--- MATERIAL PROVIDED ---

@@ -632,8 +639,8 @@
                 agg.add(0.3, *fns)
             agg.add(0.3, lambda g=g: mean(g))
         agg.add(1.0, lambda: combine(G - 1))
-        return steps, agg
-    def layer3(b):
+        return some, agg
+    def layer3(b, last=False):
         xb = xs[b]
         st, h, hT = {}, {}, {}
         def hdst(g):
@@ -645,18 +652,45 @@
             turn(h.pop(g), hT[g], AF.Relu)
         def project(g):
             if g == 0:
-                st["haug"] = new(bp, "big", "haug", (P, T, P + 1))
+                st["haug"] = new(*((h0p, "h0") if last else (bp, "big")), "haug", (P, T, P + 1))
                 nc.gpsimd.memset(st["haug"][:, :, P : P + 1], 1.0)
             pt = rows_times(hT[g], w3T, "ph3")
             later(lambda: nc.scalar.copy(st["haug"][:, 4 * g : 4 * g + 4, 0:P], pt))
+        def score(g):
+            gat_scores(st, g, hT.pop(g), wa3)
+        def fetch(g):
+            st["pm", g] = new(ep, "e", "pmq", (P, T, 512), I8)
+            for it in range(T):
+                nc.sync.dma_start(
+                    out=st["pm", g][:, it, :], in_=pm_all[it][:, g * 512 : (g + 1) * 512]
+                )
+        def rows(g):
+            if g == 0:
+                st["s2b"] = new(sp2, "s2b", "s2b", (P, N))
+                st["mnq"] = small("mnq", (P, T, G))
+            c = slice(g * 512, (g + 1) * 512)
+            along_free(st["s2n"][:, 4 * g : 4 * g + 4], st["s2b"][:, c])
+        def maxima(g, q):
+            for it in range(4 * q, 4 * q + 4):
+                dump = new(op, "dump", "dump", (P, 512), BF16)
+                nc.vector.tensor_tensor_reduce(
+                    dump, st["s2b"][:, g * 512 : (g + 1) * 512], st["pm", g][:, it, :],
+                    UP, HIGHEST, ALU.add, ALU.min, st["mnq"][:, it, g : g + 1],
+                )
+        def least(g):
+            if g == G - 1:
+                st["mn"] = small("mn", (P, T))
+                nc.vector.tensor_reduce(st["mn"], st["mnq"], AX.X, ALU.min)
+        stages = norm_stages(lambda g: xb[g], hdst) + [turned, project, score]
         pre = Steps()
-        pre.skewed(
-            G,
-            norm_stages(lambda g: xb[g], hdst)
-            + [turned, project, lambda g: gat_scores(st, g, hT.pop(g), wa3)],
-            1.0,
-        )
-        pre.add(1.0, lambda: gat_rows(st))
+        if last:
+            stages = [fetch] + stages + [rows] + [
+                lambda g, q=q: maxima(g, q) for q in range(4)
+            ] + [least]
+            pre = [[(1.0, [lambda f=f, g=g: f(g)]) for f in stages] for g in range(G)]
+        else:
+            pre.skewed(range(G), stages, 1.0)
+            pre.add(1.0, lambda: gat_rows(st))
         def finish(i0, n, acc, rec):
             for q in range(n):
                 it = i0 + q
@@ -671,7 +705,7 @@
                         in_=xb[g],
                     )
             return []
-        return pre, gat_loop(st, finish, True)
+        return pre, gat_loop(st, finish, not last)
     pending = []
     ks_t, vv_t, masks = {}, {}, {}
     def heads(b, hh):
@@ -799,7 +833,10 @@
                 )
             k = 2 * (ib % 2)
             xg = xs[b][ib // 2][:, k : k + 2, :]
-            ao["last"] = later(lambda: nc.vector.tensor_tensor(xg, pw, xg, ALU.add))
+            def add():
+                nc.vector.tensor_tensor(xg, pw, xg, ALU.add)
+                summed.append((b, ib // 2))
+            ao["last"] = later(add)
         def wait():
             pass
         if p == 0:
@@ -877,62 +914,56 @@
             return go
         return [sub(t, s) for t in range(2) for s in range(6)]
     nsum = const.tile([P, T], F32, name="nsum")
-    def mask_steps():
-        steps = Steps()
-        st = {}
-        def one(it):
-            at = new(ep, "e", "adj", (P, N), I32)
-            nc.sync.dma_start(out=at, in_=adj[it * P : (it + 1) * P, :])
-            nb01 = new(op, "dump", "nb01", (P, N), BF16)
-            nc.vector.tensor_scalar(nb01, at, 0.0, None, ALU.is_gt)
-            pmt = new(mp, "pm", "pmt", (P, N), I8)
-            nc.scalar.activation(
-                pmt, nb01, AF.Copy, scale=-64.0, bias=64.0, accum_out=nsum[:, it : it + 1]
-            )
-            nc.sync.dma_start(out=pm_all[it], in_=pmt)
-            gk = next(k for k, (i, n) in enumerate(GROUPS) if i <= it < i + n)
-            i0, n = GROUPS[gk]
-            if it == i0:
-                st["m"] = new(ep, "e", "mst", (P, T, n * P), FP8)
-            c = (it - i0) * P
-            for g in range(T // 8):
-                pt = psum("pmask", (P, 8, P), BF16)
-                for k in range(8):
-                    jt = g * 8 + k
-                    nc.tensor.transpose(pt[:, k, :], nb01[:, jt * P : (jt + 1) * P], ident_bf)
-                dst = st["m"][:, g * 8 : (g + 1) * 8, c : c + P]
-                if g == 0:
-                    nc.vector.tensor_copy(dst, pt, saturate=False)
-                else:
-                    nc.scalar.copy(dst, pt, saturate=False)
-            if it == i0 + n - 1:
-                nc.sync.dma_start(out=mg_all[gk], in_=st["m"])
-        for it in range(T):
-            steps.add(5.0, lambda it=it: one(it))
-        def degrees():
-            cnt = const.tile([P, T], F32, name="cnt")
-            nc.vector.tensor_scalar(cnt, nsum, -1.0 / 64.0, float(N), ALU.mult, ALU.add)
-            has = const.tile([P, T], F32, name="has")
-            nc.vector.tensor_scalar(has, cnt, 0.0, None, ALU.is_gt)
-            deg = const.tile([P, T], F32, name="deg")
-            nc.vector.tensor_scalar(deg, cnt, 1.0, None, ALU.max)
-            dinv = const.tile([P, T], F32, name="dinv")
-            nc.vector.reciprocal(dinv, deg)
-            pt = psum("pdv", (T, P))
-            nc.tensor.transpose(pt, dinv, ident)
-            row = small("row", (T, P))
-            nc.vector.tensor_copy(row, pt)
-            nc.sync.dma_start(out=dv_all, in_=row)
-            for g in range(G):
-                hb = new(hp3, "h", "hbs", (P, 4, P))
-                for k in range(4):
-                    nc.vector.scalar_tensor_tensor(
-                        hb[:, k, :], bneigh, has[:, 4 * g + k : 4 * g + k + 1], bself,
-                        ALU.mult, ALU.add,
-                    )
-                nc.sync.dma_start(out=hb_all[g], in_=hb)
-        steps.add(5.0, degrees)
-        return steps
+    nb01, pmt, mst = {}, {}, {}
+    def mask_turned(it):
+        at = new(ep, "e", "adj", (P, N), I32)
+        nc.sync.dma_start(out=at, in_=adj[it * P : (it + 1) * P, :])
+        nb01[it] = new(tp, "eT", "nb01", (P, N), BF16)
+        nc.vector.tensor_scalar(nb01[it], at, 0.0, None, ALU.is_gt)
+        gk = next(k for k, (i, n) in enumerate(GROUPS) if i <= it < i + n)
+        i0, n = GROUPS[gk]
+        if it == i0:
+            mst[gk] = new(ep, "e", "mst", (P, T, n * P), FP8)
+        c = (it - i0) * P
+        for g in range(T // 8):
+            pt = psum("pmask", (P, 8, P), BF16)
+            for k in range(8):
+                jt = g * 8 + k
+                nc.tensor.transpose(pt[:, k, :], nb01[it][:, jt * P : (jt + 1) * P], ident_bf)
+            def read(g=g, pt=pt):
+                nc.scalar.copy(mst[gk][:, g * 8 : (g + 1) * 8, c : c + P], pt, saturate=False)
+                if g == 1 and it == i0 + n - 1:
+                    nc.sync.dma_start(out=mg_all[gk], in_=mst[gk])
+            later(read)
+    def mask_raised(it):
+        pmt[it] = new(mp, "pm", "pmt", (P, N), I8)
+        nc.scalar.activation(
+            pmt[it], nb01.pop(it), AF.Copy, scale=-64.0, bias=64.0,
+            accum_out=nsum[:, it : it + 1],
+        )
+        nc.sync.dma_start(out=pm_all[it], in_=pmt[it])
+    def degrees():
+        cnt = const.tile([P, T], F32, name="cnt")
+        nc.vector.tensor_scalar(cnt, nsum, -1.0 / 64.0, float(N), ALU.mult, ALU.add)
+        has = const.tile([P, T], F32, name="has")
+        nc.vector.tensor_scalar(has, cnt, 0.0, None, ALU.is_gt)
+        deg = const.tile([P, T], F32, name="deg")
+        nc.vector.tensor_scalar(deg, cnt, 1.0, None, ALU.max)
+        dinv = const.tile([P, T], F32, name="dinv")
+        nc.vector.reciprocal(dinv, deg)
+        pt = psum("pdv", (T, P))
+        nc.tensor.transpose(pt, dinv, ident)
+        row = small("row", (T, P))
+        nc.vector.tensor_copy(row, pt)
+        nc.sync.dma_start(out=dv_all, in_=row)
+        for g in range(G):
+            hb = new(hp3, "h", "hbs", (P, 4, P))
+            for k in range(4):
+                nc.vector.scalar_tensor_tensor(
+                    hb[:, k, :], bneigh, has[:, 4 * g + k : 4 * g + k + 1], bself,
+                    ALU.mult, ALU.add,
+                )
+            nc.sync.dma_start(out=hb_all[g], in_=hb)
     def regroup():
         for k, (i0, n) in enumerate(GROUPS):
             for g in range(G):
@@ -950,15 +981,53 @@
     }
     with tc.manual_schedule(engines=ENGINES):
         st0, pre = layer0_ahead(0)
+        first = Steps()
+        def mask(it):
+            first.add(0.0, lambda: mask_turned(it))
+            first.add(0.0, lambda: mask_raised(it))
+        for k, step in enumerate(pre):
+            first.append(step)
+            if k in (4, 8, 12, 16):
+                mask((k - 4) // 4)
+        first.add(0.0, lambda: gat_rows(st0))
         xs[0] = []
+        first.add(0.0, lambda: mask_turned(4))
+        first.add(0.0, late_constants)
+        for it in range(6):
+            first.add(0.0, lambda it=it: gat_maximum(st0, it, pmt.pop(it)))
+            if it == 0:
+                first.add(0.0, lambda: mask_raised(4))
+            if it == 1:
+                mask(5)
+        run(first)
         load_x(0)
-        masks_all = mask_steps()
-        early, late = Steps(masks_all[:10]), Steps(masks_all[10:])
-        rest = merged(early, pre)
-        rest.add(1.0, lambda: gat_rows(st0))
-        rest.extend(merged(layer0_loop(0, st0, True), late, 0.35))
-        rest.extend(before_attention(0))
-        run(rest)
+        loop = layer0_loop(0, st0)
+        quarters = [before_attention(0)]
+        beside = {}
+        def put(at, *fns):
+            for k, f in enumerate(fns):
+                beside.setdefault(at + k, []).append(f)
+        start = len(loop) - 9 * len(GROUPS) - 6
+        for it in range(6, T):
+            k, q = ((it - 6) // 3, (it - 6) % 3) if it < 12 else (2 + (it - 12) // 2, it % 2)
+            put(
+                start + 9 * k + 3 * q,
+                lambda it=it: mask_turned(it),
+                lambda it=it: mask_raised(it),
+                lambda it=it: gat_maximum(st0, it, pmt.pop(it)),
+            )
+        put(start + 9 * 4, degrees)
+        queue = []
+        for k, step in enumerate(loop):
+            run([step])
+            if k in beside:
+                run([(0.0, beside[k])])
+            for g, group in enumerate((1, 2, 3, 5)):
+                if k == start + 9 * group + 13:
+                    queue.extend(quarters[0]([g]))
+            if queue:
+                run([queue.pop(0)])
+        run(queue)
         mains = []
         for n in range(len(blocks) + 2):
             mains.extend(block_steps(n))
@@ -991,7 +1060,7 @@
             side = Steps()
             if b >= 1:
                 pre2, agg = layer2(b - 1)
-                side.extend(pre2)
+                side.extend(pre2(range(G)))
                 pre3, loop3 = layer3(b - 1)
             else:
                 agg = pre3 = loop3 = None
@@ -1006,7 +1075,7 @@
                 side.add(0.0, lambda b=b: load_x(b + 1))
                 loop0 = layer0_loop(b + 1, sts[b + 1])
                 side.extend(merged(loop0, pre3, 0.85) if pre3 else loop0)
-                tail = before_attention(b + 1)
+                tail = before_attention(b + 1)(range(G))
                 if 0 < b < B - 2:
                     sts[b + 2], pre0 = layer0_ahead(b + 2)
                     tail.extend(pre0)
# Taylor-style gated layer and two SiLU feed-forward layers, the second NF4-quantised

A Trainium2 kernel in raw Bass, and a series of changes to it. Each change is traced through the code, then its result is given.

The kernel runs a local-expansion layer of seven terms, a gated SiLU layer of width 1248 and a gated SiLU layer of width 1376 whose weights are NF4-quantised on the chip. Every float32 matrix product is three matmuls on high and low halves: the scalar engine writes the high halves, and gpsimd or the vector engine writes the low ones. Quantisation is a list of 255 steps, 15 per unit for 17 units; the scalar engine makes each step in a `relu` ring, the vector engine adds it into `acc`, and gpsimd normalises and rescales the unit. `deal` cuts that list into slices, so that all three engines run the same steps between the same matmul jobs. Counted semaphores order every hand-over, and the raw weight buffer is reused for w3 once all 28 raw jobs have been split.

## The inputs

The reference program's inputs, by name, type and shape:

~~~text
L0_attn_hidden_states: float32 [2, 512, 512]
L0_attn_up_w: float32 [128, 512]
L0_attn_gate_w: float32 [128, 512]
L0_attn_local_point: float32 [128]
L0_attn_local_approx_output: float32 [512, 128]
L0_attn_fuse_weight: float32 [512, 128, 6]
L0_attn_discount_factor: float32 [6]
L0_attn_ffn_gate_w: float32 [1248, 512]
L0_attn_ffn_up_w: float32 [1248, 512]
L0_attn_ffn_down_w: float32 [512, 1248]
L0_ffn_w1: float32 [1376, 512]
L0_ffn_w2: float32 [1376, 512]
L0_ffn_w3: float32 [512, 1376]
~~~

---

=== WORK TO BE COMPLETED ===
Each line of the entries above that includes the string "saturate" should be copied out.

=== FINAL ANSWER ===
-                    nc.vector.tensor_copy(dst, pt, saturate=False)
-                    nc.scalar.copy(dst, pt, saturate=False)
+                nc.scalar.copy(mst[gk][:, g * 8 : (g + 1) * 8, c : c + P], pt, saturate=False)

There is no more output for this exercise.